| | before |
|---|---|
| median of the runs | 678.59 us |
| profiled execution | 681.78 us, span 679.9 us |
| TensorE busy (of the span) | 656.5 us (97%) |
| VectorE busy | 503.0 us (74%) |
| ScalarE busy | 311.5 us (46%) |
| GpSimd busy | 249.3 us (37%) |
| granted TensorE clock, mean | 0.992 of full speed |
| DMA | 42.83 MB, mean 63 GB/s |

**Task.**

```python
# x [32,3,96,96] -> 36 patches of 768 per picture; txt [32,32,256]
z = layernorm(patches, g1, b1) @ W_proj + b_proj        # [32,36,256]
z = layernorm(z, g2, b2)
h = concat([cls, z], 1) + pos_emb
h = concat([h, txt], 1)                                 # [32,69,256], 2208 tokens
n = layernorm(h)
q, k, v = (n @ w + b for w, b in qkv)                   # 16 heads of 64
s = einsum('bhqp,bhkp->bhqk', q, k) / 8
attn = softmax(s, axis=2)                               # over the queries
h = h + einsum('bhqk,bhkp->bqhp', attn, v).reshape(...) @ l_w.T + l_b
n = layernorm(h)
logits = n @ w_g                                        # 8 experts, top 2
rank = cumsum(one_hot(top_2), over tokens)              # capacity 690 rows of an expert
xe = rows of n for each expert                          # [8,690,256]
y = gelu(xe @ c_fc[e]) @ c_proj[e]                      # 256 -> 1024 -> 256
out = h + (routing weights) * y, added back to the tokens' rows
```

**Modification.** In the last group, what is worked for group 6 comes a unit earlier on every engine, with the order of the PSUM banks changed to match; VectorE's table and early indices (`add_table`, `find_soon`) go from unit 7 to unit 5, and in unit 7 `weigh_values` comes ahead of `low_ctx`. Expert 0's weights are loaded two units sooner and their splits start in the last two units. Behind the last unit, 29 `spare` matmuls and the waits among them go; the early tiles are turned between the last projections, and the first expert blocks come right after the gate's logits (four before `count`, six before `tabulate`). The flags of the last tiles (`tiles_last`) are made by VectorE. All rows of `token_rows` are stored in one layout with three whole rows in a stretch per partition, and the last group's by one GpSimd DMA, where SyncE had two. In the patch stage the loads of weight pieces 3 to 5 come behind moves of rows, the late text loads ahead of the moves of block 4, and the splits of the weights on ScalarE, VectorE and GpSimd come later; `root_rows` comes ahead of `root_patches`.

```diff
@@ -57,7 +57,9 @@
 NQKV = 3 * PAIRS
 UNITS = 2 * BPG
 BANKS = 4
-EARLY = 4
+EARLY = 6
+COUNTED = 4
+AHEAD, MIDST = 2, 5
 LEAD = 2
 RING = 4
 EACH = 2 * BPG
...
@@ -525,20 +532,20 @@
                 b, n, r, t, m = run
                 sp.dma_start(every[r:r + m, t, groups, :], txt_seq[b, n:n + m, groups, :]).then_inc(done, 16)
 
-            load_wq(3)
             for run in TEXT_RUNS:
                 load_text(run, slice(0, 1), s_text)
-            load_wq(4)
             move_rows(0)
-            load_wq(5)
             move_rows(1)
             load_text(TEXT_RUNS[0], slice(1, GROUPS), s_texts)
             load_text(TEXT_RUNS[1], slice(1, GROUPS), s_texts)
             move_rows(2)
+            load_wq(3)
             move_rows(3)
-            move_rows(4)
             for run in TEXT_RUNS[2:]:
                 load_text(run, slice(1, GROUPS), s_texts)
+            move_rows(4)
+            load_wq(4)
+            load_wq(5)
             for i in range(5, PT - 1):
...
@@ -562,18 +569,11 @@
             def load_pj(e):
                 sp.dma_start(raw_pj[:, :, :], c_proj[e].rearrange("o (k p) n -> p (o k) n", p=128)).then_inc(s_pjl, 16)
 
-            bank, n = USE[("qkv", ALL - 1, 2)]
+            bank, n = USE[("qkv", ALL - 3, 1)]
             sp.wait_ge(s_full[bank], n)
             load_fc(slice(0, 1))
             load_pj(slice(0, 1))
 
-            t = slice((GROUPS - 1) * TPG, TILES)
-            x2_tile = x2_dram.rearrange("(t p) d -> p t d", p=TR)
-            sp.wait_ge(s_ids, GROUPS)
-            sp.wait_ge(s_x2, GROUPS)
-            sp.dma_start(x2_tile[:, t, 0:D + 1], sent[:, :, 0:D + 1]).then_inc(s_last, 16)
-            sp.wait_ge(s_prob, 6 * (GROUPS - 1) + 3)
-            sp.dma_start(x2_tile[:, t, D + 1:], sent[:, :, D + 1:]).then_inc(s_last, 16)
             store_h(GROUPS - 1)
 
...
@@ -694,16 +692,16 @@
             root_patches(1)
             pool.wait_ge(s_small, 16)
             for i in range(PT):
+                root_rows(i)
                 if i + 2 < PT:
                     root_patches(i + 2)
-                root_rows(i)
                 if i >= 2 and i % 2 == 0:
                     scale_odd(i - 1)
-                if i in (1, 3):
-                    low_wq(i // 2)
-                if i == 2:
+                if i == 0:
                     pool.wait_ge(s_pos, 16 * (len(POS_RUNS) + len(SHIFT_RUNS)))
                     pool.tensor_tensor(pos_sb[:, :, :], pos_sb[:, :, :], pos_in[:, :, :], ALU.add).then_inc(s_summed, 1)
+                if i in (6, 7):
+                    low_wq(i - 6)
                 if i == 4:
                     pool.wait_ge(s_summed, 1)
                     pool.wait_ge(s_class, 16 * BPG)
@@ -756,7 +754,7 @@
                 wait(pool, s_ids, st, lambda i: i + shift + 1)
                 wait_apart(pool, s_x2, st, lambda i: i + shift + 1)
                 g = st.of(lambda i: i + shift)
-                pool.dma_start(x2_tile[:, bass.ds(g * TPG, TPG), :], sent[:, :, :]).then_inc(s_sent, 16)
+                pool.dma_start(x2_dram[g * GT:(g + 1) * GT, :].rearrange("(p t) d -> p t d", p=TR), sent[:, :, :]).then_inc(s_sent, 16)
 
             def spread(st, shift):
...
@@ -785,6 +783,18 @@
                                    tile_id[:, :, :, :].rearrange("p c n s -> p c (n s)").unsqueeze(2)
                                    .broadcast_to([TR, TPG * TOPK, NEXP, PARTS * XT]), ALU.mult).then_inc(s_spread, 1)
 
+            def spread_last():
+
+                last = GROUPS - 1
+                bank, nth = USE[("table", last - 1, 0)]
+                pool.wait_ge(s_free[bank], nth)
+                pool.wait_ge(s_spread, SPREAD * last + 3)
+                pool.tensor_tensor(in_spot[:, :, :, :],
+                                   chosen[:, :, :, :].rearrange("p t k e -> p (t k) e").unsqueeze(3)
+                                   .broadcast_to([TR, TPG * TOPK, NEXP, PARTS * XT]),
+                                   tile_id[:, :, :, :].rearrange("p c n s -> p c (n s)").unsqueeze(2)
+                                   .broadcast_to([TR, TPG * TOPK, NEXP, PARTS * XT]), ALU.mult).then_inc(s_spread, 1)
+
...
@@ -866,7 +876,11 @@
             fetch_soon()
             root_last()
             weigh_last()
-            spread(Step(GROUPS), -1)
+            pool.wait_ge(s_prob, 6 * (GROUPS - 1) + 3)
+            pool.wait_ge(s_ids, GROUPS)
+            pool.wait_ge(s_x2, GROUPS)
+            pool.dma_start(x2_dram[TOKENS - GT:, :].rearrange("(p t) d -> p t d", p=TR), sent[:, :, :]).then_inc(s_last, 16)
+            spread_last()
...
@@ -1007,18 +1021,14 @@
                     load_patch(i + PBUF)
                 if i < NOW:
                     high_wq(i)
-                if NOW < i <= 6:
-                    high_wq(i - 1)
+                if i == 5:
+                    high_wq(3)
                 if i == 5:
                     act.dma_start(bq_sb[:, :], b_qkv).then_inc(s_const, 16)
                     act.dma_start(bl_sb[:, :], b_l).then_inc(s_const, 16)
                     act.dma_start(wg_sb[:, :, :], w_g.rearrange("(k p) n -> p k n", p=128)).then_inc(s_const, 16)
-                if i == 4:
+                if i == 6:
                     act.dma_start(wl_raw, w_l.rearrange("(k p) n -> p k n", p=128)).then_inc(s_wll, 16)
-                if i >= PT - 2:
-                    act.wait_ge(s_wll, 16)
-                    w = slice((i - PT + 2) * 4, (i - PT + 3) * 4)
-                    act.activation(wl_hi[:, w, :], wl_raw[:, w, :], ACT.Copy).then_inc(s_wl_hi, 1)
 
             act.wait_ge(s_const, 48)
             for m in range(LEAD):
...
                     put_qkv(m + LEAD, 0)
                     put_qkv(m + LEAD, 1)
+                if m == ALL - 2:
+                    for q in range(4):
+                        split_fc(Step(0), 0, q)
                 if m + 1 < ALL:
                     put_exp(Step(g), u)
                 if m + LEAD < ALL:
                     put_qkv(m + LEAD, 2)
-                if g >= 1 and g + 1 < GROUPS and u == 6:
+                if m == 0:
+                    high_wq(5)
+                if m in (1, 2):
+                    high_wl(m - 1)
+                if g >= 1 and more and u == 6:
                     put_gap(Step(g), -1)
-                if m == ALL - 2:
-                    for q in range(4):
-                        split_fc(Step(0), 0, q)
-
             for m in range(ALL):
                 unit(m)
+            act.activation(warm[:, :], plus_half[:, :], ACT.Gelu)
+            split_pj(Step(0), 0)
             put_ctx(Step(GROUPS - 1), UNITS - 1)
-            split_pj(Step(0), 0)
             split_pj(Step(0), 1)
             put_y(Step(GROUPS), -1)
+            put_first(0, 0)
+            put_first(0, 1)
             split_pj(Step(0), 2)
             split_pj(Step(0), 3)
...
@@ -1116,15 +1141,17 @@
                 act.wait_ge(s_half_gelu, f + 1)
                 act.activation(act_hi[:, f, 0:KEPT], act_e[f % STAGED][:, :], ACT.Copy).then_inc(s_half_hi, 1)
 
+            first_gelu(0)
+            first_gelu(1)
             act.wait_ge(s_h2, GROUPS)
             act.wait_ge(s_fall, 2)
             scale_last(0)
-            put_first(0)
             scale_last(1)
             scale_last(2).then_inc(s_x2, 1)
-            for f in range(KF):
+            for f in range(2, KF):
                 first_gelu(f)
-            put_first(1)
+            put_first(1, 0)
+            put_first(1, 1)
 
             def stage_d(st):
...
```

....

Work order: Scan the material line by line and report each one that contains "PARTS".

Output for this exercise:
                                    .broadcast_to([TR, TPG * TOPK, NEXP, PARTS * XT]), ALU.mult).then_inc(s_spread, 1)
+                                   .broadcast_to([TR, TPG * TOPK, NEXP, PARTS * XT]),
+                                   .broadcast_to([TR, TPG * TOPK, NEXP, PARTS * XT]), ALU.mult).then_inc(s_spread, 1)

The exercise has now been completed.